Boards of directors, HR teams and executives today operate in an environment marked by heightened complexity, increased scrutiny and growing mobility. In Canada and globally, volatility, rapid technological shifts, geopolitical tensions and operational pressure compound this need, increasing both performance expectations and leadership risk exposure. Based on these observations, traditional retention levers are no longer sufficient. To sustain leadership continuity and organizational resilience, companies need a cohesive executive total rewards strategy, one that enables sound decision making, supports wellbeing and strengthens long-term commitment.

Lay the foundation first

A robust executive rewards strategy begins with the essentials:

  • A clear purpose
  • A well‑defined strategy
  • Leadership roles aligned to the organization's real operating context

Success profiles grounded in actual business challenges, not theoretical ideals, ensure that talent decisions are anchored in reality.

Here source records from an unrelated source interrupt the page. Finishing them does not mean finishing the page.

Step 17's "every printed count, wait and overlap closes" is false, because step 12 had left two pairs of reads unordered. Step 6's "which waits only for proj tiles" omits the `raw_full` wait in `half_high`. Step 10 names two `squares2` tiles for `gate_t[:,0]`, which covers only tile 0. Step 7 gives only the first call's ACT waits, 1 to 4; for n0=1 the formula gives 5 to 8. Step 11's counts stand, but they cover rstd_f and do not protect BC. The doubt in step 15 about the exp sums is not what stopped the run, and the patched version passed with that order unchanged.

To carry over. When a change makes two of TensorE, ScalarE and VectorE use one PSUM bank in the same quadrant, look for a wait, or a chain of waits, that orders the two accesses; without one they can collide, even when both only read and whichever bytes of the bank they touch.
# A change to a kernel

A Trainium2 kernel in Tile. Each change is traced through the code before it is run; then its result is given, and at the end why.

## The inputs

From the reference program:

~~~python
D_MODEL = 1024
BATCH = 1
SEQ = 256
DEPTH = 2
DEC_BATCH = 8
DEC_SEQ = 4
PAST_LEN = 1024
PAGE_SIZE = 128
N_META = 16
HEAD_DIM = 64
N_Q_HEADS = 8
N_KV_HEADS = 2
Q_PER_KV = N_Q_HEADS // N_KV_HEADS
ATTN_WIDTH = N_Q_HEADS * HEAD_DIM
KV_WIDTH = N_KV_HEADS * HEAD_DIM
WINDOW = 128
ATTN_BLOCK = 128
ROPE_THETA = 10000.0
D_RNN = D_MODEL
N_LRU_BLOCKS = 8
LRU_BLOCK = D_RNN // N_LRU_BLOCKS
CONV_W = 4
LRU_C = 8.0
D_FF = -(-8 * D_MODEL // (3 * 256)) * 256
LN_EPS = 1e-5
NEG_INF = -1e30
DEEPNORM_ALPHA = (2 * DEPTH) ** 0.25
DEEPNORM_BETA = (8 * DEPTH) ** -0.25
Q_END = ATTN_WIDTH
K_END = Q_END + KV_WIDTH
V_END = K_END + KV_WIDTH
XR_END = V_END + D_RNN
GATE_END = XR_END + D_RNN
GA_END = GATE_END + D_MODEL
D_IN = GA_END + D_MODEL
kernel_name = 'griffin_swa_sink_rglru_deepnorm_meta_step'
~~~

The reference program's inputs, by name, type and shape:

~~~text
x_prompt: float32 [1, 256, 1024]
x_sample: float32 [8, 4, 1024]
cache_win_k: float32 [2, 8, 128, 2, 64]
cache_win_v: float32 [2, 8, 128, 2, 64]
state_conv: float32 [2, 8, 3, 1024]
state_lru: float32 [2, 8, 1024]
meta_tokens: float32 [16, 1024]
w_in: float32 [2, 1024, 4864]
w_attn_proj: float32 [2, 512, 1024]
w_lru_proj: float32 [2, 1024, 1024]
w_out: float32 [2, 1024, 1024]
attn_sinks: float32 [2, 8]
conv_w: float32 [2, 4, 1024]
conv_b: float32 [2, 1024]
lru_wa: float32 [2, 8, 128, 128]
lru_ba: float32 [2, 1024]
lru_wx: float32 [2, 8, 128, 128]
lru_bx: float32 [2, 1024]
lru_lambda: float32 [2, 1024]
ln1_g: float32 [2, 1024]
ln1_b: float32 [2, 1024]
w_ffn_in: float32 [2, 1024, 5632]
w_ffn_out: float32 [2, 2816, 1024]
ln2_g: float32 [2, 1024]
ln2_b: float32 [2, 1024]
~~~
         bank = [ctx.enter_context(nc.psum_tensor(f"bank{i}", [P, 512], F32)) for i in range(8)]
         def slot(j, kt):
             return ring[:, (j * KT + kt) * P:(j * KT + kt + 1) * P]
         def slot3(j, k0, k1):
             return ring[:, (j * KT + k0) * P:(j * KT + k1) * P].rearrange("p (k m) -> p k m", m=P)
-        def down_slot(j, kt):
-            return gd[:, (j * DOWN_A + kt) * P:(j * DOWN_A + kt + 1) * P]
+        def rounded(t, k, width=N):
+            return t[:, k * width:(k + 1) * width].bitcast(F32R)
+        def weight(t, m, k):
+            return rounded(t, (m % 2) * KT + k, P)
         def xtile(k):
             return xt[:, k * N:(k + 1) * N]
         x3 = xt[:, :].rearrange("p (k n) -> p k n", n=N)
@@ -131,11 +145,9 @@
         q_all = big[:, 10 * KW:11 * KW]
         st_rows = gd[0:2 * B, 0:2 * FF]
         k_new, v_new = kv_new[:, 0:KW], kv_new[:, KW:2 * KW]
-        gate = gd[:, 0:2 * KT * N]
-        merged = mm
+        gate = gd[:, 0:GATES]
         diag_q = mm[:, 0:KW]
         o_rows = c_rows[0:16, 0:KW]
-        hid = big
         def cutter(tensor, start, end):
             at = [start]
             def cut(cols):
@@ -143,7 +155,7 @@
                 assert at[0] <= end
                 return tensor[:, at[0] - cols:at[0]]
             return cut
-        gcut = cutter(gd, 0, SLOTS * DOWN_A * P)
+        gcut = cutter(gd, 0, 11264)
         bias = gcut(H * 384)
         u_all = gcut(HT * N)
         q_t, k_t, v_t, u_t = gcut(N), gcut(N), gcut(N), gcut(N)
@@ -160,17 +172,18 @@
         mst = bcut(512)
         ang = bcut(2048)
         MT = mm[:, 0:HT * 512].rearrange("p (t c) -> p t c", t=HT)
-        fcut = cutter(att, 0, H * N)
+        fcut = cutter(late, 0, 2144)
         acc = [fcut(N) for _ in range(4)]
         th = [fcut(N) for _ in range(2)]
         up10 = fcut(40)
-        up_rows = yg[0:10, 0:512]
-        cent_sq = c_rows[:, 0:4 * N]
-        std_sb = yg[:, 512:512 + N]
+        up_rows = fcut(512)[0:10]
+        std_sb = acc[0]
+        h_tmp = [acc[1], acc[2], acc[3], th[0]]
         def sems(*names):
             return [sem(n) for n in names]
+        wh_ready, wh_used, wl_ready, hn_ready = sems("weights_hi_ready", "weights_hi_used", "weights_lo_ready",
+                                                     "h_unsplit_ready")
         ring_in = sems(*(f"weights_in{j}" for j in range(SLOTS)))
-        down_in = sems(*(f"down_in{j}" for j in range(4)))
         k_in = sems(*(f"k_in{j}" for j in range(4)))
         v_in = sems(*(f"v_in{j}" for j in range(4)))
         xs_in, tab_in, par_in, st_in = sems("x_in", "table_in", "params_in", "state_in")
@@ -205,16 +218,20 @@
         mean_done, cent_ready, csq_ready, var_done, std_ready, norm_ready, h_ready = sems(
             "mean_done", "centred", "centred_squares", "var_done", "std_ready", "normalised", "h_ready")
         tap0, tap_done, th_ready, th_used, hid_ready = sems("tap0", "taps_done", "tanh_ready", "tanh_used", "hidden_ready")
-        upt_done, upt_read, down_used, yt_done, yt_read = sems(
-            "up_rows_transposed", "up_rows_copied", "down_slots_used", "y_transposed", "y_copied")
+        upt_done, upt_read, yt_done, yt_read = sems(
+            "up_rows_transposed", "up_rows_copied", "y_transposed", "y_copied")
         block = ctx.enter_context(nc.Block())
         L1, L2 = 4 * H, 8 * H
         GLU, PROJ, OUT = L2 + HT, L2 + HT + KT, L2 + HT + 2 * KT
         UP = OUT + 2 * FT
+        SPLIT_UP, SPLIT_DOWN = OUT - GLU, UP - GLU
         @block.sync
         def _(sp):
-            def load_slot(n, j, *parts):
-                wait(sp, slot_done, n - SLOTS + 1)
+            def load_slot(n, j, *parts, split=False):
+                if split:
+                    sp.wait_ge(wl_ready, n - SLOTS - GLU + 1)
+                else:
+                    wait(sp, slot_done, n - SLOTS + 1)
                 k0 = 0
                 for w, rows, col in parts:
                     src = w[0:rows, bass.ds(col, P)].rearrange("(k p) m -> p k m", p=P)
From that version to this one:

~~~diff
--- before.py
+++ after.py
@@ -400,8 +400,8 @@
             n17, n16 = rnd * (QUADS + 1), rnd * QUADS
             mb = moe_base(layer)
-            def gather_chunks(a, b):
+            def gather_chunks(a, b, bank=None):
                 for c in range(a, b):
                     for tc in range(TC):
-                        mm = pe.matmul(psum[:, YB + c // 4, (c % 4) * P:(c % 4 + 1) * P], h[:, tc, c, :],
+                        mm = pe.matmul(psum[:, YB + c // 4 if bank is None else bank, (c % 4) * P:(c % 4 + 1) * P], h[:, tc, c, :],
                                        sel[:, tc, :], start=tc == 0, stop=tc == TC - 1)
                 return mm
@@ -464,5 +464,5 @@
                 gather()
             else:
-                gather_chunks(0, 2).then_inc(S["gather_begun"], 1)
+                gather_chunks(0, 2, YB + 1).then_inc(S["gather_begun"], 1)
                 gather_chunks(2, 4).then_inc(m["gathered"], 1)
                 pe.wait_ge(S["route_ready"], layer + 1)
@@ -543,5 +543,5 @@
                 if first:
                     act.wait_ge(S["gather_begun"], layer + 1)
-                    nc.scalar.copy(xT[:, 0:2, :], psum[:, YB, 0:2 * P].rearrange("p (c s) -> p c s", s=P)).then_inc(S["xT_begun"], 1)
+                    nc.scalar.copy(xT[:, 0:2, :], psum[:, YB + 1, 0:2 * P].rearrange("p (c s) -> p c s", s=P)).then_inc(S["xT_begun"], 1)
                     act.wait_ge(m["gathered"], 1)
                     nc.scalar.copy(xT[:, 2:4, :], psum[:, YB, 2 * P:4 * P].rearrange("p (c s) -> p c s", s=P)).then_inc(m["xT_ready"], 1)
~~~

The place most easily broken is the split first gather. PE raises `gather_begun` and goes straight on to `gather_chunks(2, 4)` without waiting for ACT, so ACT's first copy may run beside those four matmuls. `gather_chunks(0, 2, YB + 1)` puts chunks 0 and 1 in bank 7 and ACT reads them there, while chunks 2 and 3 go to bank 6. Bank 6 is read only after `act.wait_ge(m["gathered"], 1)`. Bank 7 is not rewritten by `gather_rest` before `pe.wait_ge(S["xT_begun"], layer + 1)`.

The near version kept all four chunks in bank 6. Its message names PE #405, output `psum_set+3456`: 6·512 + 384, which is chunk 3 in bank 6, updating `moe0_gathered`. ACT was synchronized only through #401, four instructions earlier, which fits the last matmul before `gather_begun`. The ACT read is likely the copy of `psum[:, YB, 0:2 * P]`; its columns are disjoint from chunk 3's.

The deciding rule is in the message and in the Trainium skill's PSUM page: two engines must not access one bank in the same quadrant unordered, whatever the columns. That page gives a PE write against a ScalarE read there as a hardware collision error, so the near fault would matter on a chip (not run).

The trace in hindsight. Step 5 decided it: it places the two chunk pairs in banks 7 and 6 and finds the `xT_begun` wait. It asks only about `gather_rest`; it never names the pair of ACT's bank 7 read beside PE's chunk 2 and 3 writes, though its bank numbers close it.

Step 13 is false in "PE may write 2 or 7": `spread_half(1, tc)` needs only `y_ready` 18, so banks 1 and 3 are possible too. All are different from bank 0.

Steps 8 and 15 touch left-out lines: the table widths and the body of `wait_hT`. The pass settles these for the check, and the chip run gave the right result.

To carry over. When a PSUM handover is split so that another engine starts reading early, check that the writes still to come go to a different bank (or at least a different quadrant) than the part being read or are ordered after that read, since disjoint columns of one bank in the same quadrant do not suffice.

From there, capability building can be focused and intentional. Leadership pathways, individualized coaching, meaningful sponsorship and mentorship, and short, targeted "private professor" learning sprints on high-stakes topics — such as corporate finance or mergers and acquisitions — accelerate readiness where it matters most.

Data points from the 2025 Gallagher Canadian Benefits Strategy & Benchmarking Survey underscore the gap between intent and execution: while 41% of organizations support career planning conversations, succession mechanisms remain uneven, and mentoring programs (offered by 50% of employers) have risen 9 points year over year, with adoption far higher in large companies than in small to medium-size enterprises. Practical enablers such as family support, relocation logistics and access to schooling for their family reduce friction that can distract or derail key leaders.

Finally, investing in executive team effectiveness creates multiplier effects. Shared norms, disciplined decision routines and team diagnostics reduce internal friction and allow leaders to dedicate their energy to strategic value creation rather than avoidable operational noise.

Raise the load-bearing walls (the pillars)

Pillar 1: Compensation that signals strategy, not simply spend

Salary compression has narrowed the differentiation between management layers, at times weakening the incentive to step into broader mandates. Well-designed executive salary structures help reestablish clarity by distinguishing emerging from exceptional talent, while realigning pay progression with the weight of responsibility.

Long-term incentives (LTIs) play an increasingly strategic role. Many organizations, and particularly private companies, are shifting toward cash-settled LTIs to avoid ownership complexity and rebalance fixed and variable costs. Regardless of the vehicle — options, restricted stock units (RSUs,) performance stock units (PSUs) or cash-based plans — the priority is consistent: Refine performance metrics, calibrate the mix and communicate the long-term value clearly, ensuring that leaders understand both the opportunity and the alignment to enterprise results.

Pillar 2. Benefits that protect the whole person

Executive roles carry sustained pressure and exposure to significant mental strain. Modern executive value propositions are evolving to address these challenges. Beyond core benefits, organizations are incorporating:

  • Resiliency-building support
  • Executive-level coaching
  • Cognitive wellness programs
  • Executive medical assessments that provide faster access to preventive care.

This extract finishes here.